Helga pinça les lèvres comme pour empêcher le grand secret de lui échapper. Tout cela lui donnait beaucoup à réfléchir. Il ne s'agissait pas seulement de laver Gudmund de cette accusation de meurtre. Il s'en était suivi une brouille entre lui et sa fiancée. Est-ce qu'elle ne pourrait pas, elle, aplanir ce conflit à l'aide de ce qu'elle savait?

De nouveau elle garda le silence pour réfléchir. Gudmund se mit à lui parler de son amour pour elle. Mais cela lui parut le plus grand des malheurs qui s'étaient acharnés sur lui ce jour-là. C'était déjà mal qu'il fût sur le point de manquer un mariage avantageux, ce serait bien pis, s'il s'avisait de vouloir épouser une fille telle que Helga.

—Oh! non, il ne faut pas venir me raconter de telles sottises, dit-elle, se levant brusquement.

—Pourquoi ne te dirais-je pas cela? dit Gudmund en pâlissant. C'est peut-être la même chose pour toi que pour Hildur: tu as peur de moi?

—Oh non, ce n'est pas cela.

Elle voulait lui expliquer qu'il préparait ainsi sa propre perte, mais il ne l'écoutait pas.

—J'ai entendu dire qu'autrefois il y eut des femmes qui portèrent aide aux hommes, au moment du malheur, mais cela ne doit plus se faire aujourd'hui.

Helga eut un tressaillement. Elle eût voulu jeter ses bras autour du cou de Gudmund, mais elle ne bougea pas. Aujourd'hui c'était son devoir de rester raisonnable.

—Il est bien vrai que je n'aurais pas dû te demander de devenir ma femme le jour même, où je dois aller en prison, mais vois-tu, si je savais que tu veuilles attendre ma libération, je supporterais toutes ces horreurs d'un cœur léger.

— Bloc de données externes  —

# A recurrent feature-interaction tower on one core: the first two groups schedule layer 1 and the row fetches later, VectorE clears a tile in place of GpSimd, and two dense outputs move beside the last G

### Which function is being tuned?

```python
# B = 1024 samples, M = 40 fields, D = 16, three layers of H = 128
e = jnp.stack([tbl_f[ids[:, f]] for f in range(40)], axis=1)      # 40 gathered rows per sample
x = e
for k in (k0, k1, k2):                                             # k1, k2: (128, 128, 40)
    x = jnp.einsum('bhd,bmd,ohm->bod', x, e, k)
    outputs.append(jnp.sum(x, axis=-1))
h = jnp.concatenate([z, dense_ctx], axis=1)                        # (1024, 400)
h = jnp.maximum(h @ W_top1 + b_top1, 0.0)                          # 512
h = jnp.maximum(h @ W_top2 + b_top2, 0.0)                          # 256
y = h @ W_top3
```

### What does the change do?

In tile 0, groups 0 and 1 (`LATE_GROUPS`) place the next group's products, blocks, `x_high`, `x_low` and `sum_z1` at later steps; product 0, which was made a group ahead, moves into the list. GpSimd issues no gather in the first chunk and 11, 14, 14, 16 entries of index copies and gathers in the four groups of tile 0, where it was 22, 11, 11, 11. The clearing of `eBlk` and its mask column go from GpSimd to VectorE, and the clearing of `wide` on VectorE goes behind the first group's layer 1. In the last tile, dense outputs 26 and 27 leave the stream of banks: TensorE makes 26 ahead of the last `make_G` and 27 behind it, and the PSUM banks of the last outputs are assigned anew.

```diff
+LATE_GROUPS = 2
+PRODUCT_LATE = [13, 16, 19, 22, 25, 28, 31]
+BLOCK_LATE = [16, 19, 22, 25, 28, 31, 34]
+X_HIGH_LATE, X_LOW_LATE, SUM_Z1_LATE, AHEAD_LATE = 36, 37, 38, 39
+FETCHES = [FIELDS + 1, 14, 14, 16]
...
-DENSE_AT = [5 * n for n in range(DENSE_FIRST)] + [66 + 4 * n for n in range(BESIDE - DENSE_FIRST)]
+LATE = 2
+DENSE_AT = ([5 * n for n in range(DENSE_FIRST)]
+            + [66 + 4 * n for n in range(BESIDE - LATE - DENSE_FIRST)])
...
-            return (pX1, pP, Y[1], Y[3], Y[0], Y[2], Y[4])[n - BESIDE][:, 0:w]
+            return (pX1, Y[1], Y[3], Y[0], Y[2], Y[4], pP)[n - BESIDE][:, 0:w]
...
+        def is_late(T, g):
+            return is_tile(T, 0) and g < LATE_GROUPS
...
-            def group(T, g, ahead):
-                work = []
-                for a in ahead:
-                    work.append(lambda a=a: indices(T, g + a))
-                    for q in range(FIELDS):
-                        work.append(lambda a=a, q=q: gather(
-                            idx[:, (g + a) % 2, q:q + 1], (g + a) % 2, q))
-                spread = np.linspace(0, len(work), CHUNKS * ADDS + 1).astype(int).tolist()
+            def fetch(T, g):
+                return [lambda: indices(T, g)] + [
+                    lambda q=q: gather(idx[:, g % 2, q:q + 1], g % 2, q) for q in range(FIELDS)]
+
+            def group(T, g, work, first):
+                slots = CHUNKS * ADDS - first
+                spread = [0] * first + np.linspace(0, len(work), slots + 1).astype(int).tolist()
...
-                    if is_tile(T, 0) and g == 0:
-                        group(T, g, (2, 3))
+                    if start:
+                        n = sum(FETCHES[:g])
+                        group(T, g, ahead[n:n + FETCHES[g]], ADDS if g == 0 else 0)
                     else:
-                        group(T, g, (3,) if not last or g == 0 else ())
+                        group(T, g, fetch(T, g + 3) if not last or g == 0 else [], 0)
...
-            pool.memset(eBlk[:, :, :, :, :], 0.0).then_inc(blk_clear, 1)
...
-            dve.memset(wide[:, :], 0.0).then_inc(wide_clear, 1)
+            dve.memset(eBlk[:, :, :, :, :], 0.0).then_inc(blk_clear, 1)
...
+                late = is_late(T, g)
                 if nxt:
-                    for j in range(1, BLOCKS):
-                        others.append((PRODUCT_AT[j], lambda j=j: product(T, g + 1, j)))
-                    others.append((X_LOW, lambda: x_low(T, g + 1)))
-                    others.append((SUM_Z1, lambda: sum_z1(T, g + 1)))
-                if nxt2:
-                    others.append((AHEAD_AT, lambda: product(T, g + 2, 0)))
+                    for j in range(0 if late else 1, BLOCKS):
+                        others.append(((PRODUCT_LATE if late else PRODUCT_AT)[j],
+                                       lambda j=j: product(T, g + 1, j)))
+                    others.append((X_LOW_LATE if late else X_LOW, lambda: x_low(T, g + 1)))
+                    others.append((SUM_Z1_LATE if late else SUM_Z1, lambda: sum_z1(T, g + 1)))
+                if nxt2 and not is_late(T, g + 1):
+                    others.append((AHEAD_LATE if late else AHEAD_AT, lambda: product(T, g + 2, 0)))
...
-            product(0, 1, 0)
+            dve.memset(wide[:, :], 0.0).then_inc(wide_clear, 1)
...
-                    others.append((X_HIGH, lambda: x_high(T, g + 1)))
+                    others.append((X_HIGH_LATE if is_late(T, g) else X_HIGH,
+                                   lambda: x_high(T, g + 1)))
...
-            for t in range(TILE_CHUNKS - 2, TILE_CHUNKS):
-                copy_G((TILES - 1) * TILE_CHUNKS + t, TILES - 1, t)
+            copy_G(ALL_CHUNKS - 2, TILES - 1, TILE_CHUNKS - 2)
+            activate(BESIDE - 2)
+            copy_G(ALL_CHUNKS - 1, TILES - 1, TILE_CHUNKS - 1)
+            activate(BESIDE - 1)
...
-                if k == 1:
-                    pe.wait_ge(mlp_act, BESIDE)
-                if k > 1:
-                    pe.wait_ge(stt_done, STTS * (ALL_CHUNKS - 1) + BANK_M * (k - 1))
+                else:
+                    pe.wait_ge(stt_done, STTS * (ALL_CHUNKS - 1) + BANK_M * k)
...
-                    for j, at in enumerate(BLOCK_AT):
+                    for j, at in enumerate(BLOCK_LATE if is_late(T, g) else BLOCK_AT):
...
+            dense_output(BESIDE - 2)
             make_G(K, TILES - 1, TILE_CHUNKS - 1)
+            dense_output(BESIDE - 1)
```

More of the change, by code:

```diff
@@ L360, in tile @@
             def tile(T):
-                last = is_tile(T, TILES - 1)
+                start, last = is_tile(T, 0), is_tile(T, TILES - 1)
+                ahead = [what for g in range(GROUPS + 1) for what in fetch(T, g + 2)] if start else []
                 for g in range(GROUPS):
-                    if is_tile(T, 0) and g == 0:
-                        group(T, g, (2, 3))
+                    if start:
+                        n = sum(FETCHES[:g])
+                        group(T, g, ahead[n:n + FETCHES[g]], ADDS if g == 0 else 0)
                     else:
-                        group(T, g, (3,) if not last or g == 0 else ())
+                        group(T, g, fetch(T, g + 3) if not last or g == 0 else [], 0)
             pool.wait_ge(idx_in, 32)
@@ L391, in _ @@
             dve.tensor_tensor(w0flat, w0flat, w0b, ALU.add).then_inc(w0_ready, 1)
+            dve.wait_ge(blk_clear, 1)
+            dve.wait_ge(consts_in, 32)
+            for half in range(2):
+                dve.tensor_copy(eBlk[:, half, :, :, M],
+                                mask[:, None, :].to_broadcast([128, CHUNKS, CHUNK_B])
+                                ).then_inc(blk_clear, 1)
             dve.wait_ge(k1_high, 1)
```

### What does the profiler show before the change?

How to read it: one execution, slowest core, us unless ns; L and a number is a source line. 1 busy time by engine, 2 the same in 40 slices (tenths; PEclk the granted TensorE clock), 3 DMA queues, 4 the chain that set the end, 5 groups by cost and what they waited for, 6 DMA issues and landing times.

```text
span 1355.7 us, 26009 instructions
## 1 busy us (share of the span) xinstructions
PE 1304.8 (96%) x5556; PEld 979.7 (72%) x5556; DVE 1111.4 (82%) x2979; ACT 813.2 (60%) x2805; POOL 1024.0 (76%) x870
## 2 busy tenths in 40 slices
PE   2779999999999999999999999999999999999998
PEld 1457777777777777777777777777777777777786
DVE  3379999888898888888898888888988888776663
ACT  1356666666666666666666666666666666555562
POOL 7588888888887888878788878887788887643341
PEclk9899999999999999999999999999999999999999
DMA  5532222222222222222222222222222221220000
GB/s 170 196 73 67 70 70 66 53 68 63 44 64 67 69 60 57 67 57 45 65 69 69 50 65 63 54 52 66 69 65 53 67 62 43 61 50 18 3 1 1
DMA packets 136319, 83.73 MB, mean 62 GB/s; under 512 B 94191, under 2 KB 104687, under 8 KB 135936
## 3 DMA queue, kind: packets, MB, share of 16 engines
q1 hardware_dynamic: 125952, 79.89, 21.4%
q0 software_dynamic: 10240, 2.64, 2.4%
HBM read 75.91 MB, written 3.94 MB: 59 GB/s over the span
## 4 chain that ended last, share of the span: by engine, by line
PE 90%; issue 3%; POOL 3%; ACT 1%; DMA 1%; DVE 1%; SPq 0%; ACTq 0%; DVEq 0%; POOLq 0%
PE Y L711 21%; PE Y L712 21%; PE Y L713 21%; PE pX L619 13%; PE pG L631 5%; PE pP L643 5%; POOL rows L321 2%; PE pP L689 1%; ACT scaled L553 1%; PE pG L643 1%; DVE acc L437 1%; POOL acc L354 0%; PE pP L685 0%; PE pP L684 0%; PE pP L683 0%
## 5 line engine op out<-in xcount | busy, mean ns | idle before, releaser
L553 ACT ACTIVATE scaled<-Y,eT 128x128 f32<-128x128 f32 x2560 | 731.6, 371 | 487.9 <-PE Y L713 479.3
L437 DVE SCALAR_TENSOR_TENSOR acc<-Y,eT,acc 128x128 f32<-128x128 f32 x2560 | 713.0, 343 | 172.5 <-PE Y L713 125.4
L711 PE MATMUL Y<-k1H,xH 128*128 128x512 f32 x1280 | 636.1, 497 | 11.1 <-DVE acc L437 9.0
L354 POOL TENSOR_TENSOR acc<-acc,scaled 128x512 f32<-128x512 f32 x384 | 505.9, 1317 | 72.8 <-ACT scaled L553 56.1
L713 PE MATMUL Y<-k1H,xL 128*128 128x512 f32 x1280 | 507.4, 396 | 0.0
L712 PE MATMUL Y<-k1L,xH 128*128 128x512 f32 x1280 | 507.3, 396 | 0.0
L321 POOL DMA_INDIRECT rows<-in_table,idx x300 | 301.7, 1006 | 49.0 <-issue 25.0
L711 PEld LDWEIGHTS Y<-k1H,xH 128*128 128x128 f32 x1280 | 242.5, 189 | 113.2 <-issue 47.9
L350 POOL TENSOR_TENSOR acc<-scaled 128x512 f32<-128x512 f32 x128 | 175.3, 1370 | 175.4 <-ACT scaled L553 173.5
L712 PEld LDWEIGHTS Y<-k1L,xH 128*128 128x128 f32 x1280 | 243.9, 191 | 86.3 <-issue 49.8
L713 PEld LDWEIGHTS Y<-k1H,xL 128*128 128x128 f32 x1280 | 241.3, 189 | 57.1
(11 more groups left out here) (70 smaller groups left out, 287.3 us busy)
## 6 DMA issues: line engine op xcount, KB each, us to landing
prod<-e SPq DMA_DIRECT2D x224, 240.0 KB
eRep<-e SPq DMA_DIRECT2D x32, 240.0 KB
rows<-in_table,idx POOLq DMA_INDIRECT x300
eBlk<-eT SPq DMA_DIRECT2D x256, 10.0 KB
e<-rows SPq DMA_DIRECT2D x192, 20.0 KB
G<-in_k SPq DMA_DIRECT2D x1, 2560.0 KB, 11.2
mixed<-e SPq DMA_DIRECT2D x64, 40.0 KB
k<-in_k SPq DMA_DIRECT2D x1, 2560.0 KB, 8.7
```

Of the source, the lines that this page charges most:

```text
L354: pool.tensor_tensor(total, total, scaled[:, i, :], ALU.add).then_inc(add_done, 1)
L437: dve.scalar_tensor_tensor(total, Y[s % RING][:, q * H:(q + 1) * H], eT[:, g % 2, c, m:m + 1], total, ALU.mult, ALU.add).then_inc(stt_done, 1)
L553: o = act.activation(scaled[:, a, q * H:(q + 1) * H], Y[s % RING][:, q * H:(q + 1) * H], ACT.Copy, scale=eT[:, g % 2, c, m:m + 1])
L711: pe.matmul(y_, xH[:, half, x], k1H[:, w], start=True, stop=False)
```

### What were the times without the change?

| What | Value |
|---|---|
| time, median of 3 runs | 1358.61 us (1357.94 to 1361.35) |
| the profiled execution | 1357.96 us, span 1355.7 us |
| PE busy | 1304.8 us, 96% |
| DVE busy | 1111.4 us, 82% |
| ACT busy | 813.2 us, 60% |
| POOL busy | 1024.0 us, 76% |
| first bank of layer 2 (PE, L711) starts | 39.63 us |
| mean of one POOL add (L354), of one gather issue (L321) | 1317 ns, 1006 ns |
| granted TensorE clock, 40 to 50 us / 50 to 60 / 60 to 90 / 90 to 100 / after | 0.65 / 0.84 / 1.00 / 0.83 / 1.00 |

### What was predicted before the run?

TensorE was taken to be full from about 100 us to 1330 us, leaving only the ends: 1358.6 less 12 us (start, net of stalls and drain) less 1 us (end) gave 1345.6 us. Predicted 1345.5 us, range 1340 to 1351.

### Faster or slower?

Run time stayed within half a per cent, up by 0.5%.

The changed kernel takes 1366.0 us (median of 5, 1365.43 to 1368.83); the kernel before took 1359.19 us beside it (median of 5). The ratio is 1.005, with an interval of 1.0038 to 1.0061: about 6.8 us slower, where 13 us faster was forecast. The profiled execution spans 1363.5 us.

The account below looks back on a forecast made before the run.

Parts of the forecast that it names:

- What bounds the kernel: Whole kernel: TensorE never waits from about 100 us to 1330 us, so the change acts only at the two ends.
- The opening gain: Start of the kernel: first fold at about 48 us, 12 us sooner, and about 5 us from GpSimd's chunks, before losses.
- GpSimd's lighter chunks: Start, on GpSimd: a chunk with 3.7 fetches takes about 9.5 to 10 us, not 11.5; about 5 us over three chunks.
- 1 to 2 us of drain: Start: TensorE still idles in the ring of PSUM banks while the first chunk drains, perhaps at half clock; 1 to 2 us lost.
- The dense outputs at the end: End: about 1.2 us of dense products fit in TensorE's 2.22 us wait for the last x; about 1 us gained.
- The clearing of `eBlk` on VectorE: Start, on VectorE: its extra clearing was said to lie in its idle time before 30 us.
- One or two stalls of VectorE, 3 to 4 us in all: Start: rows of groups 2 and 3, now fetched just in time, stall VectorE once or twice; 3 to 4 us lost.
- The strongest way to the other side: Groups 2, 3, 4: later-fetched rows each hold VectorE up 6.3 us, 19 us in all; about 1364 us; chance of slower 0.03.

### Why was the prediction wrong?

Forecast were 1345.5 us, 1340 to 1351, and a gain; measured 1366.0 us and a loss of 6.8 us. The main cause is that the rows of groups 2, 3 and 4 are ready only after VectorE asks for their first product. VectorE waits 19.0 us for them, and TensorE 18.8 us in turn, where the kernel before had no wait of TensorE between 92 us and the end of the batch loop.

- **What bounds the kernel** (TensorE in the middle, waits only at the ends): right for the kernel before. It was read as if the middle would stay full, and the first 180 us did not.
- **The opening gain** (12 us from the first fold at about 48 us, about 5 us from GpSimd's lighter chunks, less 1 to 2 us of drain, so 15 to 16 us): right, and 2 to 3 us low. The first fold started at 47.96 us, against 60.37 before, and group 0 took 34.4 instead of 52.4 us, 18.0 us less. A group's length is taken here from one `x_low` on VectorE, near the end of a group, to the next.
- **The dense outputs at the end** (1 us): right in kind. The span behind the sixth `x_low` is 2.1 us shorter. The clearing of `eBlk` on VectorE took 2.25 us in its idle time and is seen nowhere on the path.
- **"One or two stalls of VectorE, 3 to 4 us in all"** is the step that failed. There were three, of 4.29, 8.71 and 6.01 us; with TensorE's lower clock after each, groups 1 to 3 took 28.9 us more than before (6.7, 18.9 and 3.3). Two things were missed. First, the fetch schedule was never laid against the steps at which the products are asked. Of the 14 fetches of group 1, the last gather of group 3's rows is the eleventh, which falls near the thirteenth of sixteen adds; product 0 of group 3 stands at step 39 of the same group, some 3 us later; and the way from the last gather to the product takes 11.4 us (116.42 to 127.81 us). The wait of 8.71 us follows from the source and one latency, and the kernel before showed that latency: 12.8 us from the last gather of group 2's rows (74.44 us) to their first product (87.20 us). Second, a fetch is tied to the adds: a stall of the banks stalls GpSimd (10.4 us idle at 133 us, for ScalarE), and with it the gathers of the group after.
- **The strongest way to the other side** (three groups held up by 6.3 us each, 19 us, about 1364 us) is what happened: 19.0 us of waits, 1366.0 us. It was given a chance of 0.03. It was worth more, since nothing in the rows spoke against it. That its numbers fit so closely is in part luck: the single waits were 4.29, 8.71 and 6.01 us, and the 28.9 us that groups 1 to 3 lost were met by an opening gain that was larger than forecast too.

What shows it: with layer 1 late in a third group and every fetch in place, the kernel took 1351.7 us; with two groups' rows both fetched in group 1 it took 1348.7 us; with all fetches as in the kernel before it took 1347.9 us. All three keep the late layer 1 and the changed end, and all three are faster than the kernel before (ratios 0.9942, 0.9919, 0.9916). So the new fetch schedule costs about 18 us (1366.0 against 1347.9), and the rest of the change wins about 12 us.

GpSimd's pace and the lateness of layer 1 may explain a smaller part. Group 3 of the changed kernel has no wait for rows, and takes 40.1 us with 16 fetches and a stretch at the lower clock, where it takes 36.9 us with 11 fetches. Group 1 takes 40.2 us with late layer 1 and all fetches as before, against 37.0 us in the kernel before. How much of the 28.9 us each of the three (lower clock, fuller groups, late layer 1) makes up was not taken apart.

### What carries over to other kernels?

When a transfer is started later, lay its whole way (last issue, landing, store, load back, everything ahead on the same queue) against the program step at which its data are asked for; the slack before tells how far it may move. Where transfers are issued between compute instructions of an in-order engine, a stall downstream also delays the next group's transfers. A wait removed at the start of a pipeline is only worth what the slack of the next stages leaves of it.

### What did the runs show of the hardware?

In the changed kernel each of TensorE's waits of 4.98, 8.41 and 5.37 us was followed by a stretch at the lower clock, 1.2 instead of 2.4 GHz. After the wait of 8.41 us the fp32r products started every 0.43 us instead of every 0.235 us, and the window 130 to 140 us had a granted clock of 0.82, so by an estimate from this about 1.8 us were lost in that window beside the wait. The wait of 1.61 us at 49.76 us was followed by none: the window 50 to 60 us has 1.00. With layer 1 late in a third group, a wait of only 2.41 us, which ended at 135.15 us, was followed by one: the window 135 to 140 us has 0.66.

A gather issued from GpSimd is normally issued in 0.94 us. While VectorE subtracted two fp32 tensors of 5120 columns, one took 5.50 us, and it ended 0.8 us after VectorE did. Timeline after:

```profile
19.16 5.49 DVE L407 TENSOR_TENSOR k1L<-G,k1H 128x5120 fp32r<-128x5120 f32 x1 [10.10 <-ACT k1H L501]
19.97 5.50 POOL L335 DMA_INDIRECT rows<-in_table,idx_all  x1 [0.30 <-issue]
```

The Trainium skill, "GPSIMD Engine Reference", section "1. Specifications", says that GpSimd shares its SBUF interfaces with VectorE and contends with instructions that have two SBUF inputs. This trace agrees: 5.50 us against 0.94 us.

—Ce n'est pas à moi de t'attendre, Gudmund.

—Tout le monde va dès maintenant me considérer comme un malfaiteur, un individu qui boit et qui assassine. Mais s'il y avait une seule personne pour me regarder avec amour! C'est cela qui me soutiendrait plus que toute autre chose.

—Tu sais que je ne penserai jamais que du bien de toi, Gudmund.

Helga se faisait très douce. Les prières de Gudmund étaient bien près d'avoir raison d'elle. Elle ne savait plus comment lui échapper, mais Gudmund n'en comprit rien, bien au contraire, il commença à croire qu'il s'était trompé. Elle ne devait pas avoir pour lui les mêmes sentiments qu'il avait pour elle. Il s'approcha près d'elle et la regarda comme s'il eût voulu voir le fond de son âme.

—N'as-tu pas choisi cette roche, exprès pour pouvoir voir Närlunda?

—Oui, c'est cela.

—Est-ce que tu n'y penses pas, jour et nuit?

—Si, mais je ne regrette personne en particulier.

—Et moi, je te suis donc complètement indifférent?

—Oh non, mais je ne veux pas me marier avec toi.

—Qui est-ce donc que tu aimes?

Helga ne répondit pas.

—Est-ce Per Mortensson?

—Oui, j'ai bien dit que je l'aime, n'est-ce pas? dit-elle à bout de forces.

Gudmund resta quelques moments à lui faire des yeux farouches:

—Eh bien, il faut donc nous quitter. Dorénavant nos chemins ne vont plus se rencontrer.

Et, sur ces mots, il se mit à descendre rapidement, de gradin en gradin, et bientôt il disparut sous les arbres.